- Opening Delimiter -

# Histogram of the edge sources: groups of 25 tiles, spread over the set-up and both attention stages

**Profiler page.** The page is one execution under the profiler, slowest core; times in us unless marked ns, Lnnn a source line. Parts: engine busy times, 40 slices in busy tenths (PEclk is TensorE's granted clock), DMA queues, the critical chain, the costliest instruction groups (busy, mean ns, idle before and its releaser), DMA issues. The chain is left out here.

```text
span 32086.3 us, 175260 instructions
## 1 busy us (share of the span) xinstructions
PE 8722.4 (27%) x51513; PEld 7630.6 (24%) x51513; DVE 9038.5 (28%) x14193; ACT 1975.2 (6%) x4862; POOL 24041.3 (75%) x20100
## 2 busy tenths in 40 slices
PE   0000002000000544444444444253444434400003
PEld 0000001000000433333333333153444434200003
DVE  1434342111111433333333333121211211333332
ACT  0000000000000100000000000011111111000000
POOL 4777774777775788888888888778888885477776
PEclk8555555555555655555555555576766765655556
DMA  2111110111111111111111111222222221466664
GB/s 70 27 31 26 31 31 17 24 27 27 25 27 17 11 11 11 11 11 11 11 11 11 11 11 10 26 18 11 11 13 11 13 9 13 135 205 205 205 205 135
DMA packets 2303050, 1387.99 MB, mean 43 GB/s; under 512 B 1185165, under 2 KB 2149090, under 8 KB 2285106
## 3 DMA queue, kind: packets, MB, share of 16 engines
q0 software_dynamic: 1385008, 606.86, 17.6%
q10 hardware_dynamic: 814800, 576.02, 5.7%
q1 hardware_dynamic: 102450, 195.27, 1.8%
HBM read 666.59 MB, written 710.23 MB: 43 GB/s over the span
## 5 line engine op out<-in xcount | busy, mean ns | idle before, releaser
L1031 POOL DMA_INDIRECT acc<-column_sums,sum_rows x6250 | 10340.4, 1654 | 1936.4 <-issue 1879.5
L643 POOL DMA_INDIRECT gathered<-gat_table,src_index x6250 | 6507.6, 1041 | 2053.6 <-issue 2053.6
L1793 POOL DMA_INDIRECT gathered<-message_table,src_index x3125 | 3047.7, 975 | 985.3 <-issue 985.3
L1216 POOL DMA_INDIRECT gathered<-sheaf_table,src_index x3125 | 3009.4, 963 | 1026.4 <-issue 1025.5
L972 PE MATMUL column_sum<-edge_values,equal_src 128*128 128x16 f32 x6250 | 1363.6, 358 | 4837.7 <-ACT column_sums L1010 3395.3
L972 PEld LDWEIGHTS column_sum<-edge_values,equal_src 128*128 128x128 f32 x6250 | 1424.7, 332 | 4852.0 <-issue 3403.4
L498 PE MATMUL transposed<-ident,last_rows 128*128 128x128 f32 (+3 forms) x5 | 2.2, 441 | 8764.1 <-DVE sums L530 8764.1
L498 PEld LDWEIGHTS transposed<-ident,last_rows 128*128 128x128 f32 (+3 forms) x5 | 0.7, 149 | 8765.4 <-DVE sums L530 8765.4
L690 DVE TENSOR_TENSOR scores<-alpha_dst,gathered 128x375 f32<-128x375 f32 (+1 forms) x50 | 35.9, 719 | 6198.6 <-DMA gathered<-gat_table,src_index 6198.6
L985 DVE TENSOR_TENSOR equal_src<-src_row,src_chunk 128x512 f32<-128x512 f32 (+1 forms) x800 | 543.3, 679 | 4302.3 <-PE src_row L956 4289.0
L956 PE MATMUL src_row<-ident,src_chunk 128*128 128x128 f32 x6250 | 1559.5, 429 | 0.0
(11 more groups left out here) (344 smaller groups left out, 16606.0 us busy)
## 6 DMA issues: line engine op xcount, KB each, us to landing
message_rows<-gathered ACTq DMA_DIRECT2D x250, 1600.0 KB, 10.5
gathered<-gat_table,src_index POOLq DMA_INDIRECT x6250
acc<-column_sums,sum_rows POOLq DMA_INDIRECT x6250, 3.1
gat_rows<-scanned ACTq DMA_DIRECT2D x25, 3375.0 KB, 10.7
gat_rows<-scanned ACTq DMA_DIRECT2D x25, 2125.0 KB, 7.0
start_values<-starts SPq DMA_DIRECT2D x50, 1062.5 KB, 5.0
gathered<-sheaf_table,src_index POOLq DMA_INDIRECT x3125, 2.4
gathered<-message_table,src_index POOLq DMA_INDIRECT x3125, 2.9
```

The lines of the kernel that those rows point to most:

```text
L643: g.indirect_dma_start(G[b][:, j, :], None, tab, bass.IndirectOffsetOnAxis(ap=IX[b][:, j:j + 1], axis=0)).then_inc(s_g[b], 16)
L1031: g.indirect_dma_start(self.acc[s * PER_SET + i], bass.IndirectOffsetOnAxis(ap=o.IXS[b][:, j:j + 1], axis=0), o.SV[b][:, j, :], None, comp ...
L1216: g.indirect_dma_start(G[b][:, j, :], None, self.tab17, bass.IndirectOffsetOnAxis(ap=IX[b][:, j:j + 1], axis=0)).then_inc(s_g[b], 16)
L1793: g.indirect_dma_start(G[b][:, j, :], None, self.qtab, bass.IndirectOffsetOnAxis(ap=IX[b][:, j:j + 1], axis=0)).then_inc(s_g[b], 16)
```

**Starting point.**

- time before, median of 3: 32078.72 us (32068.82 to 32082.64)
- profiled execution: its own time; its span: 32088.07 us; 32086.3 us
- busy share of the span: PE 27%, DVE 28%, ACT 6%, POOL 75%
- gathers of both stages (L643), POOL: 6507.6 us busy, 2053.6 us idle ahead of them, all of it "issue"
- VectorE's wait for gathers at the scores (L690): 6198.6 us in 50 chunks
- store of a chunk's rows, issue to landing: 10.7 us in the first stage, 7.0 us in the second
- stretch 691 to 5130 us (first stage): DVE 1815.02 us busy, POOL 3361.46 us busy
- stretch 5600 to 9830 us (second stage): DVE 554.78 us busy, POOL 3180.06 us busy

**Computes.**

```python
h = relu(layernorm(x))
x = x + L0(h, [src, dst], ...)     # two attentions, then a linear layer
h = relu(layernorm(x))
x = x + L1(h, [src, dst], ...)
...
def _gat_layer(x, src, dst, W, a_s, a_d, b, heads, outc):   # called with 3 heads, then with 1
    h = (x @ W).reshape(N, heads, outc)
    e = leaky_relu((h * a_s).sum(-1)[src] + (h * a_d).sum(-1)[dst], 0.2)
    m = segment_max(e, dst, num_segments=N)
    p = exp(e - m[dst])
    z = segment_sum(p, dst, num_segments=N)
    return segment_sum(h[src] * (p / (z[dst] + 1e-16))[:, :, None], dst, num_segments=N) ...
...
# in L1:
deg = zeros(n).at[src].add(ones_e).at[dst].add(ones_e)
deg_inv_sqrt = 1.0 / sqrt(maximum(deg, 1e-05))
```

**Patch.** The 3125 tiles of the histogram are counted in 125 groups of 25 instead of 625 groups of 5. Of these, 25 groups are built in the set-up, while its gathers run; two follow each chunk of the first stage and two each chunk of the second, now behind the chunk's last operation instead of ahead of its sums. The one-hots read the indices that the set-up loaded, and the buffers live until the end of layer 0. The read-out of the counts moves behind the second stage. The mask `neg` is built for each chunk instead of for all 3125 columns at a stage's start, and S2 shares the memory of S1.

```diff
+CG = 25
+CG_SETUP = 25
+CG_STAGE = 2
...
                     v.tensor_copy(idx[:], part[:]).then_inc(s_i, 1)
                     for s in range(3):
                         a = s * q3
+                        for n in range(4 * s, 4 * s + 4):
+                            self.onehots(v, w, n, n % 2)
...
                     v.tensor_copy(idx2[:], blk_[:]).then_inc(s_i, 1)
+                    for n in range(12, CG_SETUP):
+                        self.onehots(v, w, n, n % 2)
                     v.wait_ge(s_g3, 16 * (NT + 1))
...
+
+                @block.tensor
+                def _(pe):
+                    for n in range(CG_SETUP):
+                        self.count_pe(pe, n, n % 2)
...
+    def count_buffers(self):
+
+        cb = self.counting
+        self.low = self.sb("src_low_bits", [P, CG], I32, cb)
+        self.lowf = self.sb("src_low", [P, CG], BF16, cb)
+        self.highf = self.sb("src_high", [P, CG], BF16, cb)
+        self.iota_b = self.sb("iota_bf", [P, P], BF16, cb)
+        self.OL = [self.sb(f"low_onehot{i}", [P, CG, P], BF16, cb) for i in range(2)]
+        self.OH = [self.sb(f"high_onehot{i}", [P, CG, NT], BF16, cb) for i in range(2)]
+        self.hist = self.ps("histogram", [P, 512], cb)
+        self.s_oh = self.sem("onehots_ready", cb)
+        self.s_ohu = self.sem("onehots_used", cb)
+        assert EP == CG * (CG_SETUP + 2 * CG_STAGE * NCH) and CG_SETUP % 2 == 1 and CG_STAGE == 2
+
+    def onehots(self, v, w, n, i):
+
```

- Closing Delimiter -

[Exercise brief] All lines of the entries containing the string "landing" must be shown in full.

[The completed task]
## 6 DMA issues: line engine op xcount, KB each, us to landing
- store of a chunk's rows, issue to landing: 10.7 us in the first stage, 7.0 us in the second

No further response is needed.